Warm tip: This article is reproduced from stackoverflow.com, please click
machine-learning nlp python scikit-learn sentiment-analysis

Twitter sentiment analysis on a string

发布于 2020-03-27 10:23:34

I've written a program that takes a twitter data that contains tweets and labels (0 for neutral sentiment and 1 for negative sentiment) and predicts which category the tweet belongs to. The program works well on the training and test Set. However I'm having problem in applying prediction function with a string. I'm not sure how to do that.

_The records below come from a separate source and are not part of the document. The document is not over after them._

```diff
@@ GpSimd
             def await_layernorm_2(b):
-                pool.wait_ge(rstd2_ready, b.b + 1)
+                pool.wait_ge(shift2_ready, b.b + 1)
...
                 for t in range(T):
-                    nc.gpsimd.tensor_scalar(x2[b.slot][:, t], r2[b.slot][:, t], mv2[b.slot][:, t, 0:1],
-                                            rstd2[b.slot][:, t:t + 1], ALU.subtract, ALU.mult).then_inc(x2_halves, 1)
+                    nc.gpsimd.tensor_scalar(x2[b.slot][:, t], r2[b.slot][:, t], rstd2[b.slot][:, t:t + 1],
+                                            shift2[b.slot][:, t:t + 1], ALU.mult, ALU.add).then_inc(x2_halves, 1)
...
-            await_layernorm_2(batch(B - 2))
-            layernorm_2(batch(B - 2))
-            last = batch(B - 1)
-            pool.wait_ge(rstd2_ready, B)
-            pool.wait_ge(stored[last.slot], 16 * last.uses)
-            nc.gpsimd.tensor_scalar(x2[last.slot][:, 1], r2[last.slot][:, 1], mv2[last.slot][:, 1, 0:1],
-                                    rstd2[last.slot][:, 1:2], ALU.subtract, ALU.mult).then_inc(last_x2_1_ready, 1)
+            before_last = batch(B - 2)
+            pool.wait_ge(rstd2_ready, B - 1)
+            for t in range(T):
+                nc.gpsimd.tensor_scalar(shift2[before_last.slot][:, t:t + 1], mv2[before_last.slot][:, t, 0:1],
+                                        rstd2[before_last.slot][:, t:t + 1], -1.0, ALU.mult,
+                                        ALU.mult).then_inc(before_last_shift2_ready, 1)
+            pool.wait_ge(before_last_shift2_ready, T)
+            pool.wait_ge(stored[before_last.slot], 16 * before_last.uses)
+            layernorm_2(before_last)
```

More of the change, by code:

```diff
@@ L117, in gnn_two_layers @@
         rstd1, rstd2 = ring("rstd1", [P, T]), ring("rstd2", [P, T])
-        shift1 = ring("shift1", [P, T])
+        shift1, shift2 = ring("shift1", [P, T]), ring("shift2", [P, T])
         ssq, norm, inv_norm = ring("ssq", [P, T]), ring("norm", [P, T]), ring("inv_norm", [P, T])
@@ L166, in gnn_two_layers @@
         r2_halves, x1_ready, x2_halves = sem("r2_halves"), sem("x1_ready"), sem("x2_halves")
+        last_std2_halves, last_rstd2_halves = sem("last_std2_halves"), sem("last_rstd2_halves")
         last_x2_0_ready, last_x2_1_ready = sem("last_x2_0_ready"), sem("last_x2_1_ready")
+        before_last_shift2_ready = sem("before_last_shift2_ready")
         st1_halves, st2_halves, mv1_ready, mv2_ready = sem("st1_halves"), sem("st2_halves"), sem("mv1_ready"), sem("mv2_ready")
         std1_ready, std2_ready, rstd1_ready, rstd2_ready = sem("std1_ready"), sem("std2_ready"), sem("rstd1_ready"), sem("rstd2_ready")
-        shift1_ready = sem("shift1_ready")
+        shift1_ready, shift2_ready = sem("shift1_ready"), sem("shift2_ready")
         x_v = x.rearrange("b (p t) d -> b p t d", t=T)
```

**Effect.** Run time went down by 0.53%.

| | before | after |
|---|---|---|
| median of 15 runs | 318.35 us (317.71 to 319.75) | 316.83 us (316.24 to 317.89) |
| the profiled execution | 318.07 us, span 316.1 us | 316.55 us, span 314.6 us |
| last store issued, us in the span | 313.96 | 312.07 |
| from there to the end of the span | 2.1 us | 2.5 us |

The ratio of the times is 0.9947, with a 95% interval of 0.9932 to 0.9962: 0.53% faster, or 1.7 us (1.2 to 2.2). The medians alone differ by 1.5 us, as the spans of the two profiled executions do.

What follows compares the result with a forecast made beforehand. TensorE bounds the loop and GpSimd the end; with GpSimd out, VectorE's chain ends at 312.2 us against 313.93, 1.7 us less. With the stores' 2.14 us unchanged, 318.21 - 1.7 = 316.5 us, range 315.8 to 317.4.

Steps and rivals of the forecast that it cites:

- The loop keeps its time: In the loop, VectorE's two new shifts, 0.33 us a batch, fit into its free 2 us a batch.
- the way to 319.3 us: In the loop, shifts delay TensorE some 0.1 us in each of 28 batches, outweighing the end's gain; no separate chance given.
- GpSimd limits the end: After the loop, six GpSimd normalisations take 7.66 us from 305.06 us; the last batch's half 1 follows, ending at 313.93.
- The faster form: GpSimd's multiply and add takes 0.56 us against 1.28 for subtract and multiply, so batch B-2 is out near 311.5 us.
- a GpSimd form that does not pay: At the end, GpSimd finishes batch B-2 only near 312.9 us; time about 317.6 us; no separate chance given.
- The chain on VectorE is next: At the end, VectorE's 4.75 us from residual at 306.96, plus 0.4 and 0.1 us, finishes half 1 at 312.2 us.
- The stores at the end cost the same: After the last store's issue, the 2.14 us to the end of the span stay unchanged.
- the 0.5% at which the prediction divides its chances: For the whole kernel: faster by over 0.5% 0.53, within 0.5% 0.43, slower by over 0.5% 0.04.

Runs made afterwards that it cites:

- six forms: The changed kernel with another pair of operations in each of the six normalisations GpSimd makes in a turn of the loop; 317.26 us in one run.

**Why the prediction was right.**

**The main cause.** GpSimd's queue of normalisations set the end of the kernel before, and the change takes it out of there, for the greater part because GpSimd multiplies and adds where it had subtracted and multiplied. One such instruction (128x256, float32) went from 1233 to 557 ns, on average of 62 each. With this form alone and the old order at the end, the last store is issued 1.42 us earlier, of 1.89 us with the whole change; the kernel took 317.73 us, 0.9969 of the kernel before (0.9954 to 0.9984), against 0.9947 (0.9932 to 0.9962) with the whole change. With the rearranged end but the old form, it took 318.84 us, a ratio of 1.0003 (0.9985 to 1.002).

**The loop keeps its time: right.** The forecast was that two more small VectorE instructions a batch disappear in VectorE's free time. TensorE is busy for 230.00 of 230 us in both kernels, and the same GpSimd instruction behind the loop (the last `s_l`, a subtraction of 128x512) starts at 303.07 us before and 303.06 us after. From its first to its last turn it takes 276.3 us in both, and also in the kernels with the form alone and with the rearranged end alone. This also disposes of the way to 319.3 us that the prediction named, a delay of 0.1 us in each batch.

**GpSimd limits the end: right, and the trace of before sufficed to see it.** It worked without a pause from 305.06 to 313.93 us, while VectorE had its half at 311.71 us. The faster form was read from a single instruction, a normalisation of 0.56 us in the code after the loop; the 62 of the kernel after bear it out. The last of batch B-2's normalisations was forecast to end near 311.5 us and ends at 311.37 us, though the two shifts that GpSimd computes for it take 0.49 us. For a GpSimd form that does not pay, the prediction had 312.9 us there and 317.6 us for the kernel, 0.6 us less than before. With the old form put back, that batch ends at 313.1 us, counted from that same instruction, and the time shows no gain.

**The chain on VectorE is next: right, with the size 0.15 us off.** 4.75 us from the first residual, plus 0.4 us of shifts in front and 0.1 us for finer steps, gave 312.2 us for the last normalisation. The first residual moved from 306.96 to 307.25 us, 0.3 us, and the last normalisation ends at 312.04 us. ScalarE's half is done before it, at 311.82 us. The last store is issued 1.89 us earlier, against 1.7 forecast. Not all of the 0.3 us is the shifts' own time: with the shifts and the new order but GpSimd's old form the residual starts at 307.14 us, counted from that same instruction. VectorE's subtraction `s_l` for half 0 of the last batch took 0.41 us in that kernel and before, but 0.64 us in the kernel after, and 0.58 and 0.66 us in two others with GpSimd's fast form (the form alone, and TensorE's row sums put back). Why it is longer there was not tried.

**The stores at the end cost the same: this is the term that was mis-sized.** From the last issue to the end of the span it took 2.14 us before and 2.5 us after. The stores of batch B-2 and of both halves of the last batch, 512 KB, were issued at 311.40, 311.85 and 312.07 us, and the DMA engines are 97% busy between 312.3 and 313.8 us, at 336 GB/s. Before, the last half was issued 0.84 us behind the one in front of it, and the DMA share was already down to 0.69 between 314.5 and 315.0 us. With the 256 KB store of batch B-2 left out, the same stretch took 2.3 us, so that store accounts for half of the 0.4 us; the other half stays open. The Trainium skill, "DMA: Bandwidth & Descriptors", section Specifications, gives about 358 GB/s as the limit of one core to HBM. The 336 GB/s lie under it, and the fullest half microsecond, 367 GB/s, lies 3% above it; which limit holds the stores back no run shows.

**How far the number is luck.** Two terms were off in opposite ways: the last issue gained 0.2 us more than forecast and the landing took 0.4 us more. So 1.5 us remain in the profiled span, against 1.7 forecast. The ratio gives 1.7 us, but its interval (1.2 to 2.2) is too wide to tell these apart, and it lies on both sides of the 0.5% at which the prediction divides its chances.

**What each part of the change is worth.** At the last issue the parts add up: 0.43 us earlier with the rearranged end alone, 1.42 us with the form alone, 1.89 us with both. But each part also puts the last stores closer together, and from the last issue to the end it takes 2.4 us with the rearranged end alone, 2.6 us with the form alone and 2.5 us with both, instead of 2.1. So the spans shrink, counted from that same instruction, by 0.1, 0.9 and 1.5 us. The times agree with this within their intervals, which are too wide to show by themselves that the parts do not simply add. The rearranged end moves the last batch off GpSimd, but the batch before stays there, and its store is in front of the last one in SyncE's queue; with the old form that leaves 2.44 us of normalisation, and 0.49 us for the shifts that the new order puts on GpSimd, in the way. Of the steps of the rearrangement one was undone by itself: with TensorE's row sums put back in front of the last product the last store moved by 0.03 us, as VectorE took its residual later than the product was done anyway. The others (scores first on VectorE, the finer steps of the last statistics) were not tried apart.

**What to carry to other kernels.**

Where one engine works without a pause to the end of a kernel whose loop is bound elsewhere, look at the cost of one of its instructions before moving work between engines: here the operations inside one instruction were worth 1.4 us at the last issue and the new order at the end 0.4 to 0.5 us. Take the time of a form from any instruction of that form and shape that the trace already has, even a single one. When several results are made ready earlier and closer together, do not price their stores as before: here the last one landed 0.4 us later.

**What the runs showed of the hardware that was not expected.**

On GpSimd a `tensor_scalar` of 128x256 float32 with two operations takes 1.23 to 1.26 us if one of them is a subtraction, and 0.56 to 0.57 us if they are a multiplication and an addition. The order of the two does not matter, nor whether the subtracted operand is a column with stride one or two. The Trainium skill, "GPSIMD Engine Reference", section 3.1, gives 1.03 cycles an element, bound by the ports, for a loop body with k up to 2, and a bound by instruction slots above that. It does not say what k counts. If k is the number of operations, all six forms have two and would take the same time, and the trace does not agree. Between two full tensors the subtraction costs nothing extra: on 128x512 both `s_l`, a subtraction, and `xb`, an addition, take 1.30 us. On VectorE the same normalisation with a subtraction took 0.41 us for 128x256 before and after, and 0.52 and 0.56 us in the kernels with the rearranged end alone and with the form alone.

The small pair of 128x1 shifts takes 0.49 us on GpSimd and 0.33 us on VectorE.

I have tried cleaning the string the way I cleaned the dataset before calling the predict function but the values returned are in wrong shape.

import numpy as np
import pandas as pd
from nltk.corpus import stopwords
from nltk.stem.porter import PorterStemmer
ps = PorterStemmer()
import re

#Loading dataset
dataset = pd.read_csv('tweet.csv')

#List to hold cleaned tweets
clean_tweet = []

#Cleaning tweets
for i in range(len(dataset)):
    tweet = re.sub('[^a-zA-Z]', ' ', dataset['tweet'][i])
    tweet = re.sub('@[\w]*',' ',dataset['tweet'][i])
    tweet = tweet.lower()
    tweet = tweet.split()
    tweet = [ps.stem(token) for token in tweet if not token in set(stopwords.words('english'))]
    tweet = ' '.join(tweet)
    clean_tweet.append(tweet)

from sklearn.feature_extraction.text import CountVectorizer
cv = CountVectorizer(max_features = 3000)
X = cv.fit_transform(clean_tweet)
X =  X.toarray()
y = dataset.iloc[:, 1].values

from sklearn.model_selection import train_test_split
X_train, X_test, y_train, y_test = train_test_split(X, y)

from sklearn.naive_bayes import GaussianNB
n_b = GaussianNB()
n_b.fit(X_train, y_train)
y_pred  = n_b.predict(X_test) 

some_tweet = "this is a mean tweet"  # How to apply predict function to this string
Questioner
Imanpal Singh
Viewed
80
Toodle Pip 2019-07-03 22:50

Use cv.transform([cleaned_new_tweet]) on your new string to transform your new Tweet to your existing document-term matrix. That will return the Tweet in the correct shape.